Теперь все было пусто и мрачно. Только клочки афиш, обледенелые разноцветные куски бумаги трепал ветер, пробегающий по темной улице. Режиссер вздрогнул и ускорил шаги. Он ясно представил себе артистов, еще недавно весело шутивших, сидевших перед большими зеркалами, гримировавшихся, повторявших роли с таким же увлечением, с каким там, в зале, следили за их жизнью на сцене маленькие люди большого города.
Иные из этих артистов уехали, а иные... Он вспомнил с жестокой ясностью двух, которые работали в его бригаде на фронте. Какая простая стала жизнь! Они сумели быть артистами в тесных блиндажах, где суровые, с обветренными лицами бойцы высоко ценили их искусство. Они выступали с площадки грузовика, среди больших снежных полян, они играли на пространстве в несколько метров в землянках. Они были веселые, хорошие люди, простые сердца, и фамилии у них были простые: Семенов, Емельянов... Они пробирались под визг мин, под оглушительный рев снарядов по ходам сообщения, перебежками по полю на передовые, они не отступали перед опасностью.
Они умерли одновременно в тихое зимнее утро, и другие артисты с железной дисциплиной людей искусства без них провели бригадное выступление.
Режиссер сам видел, как два черных смерча поглотили их и как покраснел снег на том месте. Да, все стало просто, как этот темный город, который когда-то весь сиял и переливался огнями. Величественная простота вечера, темных зданий, пустынных улиц - и такая же простота жизни и смерти.
Режиссер внезапно ускорил шаги, так как он увидел, как шедший впереди него пешеход покачнулся и стал взмахивать руками. Эти взмахи были похожи на слабые движения утопающего. Режиссер добежал до него и подхватил под руку. Пешеход упал головой ему на плечо, и они так стояли несколько мгновений. Режиссер увидел старика с исхудалым лицом, большими лихорадочными глазами, жадно глотавшего воздух широко открытым ртом.
Наконец старик, покачнувшись еще раз, несколько пришел в себя. Он взглянул на пришедшего к нему на помощь и сказал тихим хриплым голосом:
- Простите меня великодушно, я ослабел...
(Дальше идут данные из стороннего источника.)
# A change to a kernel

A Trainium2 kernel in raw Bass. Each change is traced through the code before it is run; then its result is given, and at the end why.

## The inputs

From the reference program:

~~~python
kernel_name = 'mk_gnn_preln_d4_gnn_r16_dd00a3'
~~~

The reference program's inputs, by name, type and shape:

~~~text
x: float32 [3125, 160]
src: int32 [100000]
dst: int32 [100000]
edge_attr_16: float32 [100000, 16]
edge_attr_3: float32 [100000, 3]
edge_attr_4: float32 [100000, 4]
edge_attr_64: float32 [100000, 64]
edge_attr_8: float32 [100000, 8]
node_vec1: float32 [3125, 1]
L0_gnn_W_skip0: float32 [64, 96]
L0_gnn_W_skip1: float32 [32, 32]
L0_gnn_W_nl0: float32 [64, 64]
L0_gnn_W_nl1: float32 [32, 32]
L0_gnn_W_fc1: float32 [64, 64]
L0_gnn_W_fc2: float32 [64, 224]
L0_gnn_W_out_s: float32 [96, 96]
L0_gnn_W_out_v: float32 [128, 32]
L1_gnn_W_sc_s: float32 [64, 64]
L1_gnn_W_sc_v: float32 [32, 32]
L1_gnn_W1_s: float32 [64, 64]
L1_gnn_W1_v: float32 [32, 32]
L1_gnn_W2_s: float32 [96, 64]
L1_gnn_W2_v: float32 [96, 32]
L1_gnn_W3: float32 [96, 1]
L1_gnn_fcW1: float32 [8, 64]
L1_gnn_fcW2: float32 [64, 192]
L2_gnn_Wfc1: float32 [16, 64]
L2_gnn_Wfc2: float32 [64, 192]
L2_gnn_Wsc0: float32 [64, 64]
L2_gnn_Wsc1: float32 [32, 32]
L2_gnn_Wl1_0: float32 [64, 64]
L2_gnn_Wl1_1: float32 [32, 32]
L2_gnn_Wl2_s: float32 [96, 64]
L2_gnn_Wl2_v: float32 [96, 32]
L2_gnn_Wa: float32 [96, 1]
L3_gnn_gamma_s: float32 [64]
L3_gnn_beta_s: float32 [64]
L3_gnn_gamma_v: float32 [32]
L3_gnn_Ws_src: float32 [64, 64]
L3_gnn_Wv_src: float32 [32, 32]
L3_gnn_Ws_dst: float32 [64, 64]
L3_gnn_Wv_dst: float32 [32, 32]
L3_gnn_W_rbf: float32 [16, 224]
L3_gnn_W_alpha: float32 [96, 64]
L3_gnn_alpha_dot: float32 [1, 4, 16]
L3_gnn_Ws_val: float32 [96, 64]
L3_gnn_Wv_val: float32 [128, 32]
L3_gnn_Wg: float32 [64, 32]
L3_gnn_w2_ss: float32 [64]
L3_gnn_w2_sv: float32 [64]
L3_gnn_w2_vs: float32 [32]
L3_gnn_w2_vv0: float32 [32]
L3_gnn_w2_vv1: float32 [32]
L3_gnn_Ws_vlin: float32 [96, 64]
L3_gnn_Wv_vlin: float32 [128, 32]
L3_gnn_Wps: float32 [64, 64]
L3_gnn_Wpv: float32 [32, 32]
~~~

- Вы далеко живете? - спросил режиссер.
- Нет, - отвечал старик, опираясь на него, как на великана, и действительно, режиссер казался великаном рядом с тщедушным, тонким, почти призрачным стариком. - Нет, - повторил старик. - Я живу вон в том доме, в конце улицы...
- Я провожу вас, - сказал режиссер, - мне по дороге.
Он взял старика под руку, и они отправились.
Старик шел вздыхая и что-то шепча. Режиссер поддерживал его бережно, как больного отца. Так они молча, спотыкаясь на льдистом тротуаре, дошли до ворот дома, до подъезда, черного, как пещера.